Conheci Rogério em 2000, quando fiquei encarregado de falar com ele para a mostra Belair, enquanto o Leonardo falava com o Júlio Bressane. O Rogério foi maravilhoso, ficou muito entusiasmado. Era diferente do Júlio, que gostava da ideia, colaborava com as informações, mas sem se envolver, sem sair de casa. O Rogério era diferente, ele ia toda sexta-feira comigo na cinemateca do MAM (Museu de Arte Moderna de São Paulo). Desde o primeiro dia que eu telefonei ele se entusiasmou com a mostra e começou a ir comigo atrás dos filmes.
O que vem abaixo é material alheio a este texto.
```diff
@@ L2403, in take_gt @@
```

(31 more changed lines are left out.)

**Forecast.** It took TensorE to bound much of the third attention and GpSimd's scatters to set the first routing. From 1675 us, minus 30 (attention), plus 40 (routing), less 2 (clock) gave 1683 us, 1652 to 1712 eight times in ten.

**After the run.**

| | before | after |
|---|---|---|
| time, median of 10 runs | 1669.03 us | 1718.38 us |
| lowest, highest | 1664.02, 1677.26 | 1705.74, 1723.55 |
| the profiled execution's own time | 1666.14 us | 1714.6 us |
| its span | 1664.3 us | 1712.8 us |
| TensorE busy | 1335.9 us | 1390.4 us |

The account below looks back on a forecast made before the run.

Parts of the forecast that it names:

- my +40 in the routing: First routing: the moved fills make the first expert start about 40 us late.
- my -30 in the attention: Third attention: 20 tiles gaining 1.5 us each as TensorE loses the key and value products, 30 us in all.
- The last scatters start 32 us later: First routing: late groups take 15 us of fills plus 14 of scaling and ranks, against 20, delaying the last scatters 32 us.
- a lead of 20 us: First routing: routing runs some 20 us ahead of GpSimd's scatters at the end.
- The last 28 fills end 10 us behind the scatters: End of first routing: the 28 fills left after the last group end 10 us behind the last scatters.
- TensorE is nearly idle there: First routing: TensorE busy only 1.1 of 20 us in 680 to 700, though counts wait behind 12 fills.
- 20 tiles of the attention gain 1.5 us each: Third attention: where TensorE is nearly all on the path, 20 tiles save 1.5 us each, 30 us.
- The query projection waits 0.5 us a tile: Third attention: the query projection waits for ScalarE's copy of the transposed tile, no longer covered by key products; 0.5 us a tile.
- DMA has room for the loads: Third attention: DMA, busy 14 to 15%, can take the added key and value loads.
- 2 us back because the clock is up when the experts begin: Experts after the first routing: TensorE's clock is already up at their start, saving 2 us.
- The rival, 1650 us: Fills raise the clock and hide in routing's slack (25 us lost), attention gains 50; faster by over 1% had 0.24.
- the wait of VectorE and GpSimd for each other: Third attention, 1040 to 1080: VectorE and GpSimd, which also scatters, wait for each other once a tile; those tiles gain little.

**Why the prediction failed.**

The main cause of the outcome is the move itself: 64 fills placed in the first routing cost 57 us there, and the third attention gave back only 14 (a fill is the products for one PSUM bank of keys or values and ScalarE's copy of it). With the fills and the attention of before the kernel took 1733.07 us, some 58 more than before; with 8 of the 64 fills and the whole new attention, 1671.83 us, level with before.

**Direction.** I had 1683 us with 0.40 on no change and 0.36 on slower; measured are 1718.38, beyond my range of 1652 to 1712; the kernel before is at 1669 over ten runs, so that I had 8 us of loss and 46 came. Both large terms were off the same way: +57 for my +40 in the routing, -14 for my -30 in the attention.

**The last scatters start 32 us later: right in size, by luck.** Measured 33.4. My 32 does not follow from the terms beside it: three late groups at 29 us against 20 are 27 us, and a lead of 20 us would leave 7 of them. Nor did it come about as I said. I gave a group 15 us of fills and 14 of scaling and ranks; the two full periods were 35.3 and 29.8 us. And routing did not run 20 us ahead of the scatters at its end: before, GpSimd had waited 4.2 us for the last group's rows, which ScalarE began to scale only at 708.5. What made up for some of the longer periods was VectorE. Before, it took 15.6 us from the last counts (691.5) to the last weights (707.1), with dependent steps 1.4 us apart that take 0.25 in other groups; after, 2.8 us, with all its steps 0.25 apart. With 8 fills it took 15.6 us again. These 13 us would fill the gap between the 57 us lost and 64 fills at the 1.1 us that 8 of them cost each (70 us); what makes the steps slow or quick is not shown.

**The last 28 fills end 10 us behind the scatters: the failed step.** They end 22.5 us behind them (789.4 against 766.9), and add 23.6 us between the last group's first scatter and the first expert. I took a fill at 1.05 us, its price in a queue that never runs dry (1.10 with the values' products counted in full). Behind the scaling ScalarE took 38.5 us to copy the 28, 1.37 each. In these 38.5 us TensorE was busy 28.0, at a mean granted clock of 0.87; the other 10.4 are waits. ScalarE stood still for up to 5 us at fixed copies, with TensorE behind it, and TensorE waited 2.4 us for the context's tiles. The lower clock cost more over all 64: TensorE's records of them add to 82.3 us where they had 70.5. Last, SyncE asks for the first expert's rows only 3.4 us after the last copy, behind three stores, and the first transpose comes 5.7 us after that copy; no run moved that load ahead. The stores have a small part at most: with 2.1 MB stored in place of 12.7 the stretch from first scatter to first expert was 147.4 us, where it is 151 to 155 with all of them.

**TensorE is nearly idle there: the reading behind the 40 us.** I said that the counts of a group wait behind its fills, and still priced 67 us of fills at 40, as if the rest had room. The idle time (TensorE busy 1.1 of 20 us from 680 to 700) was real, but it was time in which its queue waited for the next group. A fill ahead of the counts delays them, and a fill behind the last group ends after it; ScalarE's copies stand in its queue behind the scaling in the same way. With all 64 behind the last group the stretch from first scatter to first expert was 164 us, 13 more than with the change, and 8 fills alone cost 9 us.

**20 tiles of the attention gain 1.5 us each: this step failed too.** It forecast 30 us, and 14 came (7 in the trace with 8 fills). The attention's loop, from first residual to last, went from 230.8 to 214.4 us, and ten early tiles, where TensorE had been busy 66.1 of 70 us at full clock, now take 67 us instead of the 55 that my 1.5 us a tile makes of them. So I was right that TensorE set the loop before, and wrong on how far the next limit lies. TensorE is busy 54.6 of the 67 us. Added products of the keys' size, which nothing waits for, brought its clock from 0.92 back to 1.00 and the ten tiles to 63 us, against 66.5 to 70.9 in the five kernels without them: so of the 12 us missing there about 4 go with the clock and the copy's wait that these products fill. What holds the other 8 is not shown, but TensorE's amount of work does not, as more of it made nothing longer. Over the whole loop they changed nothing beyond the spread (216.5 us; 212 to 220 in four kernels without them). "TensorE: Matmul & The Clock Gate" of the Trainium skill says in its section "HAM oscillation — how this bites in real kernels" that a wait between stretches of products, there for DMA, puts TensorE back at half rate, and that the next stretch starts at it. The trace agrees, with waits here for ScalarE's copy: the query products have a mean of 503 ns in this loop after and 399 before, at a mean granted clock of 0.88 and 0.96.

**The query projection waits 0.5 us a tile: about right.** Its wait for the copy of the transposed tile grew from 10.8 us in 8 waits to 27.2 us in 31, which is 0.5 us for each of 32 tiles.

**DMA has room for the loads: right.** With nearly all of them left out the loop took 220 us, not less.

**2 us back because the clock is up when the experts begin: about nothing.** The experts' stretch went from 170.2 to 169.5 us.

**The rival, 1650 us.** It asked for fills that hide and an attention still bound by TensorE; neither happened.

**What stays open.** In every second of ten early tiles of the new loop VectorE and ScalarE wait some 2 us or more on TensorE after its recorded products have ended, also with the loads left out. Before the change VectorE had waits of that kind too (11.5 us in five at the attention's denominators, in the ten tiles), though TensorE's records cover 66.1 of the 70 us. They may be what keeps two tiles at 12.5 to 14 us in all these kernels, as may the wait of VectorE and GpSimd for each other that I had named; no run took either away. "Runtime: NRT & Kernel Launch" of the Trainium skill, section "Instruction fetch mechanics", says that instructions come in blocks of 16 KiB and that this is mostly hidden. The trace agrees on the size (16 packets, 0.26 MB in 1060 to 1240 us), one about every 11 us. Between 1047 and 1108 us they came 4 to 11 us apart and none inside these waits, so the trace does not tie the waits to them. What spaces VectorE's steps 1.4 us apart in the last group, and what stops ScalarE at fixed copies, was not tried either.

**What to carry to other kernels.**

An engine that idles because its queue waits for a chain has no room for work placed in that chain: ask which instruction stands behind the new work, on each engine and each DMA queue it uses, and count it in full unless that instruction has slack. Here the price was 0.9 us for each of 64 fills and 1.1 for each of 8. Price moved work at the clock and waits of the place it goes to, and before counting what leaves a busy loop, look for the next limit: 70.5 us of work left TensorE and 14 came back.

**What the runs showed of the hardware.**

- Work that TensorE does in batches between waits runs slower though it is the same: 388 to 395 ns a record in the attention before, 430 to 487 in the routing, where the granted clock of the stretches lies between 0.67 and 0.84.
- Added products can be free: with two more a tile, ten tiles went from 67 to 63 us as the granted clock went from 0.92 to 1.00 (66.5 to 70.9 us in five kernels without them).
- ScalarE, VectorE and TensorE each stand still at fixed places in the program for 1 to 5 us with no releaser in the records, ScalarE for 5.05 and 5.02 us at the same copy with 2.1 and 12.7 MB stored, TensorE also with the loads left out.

A gente passou cerca de dez meses fazendo isso. Claro que com intervalos, mas quase toda sexta-feira a gente ia lá. E achamos os filmes, foi incrível. Assim, acabei conhecendo e convivendo um tempo com o Rogério.

Você também chegou a trabalhar com o Rogério na montagem de uma peça. Conta um pouco dessa experiência.

Eu trabalhei rapidamente na montagem de Savannah Bay, que o Rogério dirigiu. É um texto da Marguerite Duras e a peça era protagonizada pela Helena Ignês e a Djin Sganzerla. Foi na montagem do Rio que eu tive a oportunidade de trabalhar, de ajudá-los ali. Eu nunca tinha visto o Rogério dirigindo e ali eu tive essa experiência. Foi algo muito forte vê-lo trabalhando. Ele era um diretor de palavras muito precisas e isso me impressionou bastante. A escolha das palavras, a direção que ele dava, era de uma precisão que eu nunca tinha visto. E ao mesmo tempo um gênio. Duro, radical. Muito diferente do Júlio, com quem eu estava acostumado e que é um doce, um gentleman, tudo com ele é com muito carinho, muita educação, fala baixo e tal. E o Rogério era como um raio, era uma explosão, mas de uma precisão realmente espantosa. Mas essa experiência foi no teatro, não foi no cinema. Não tive a oportunidade de fazer um filme com ele, infelizmente.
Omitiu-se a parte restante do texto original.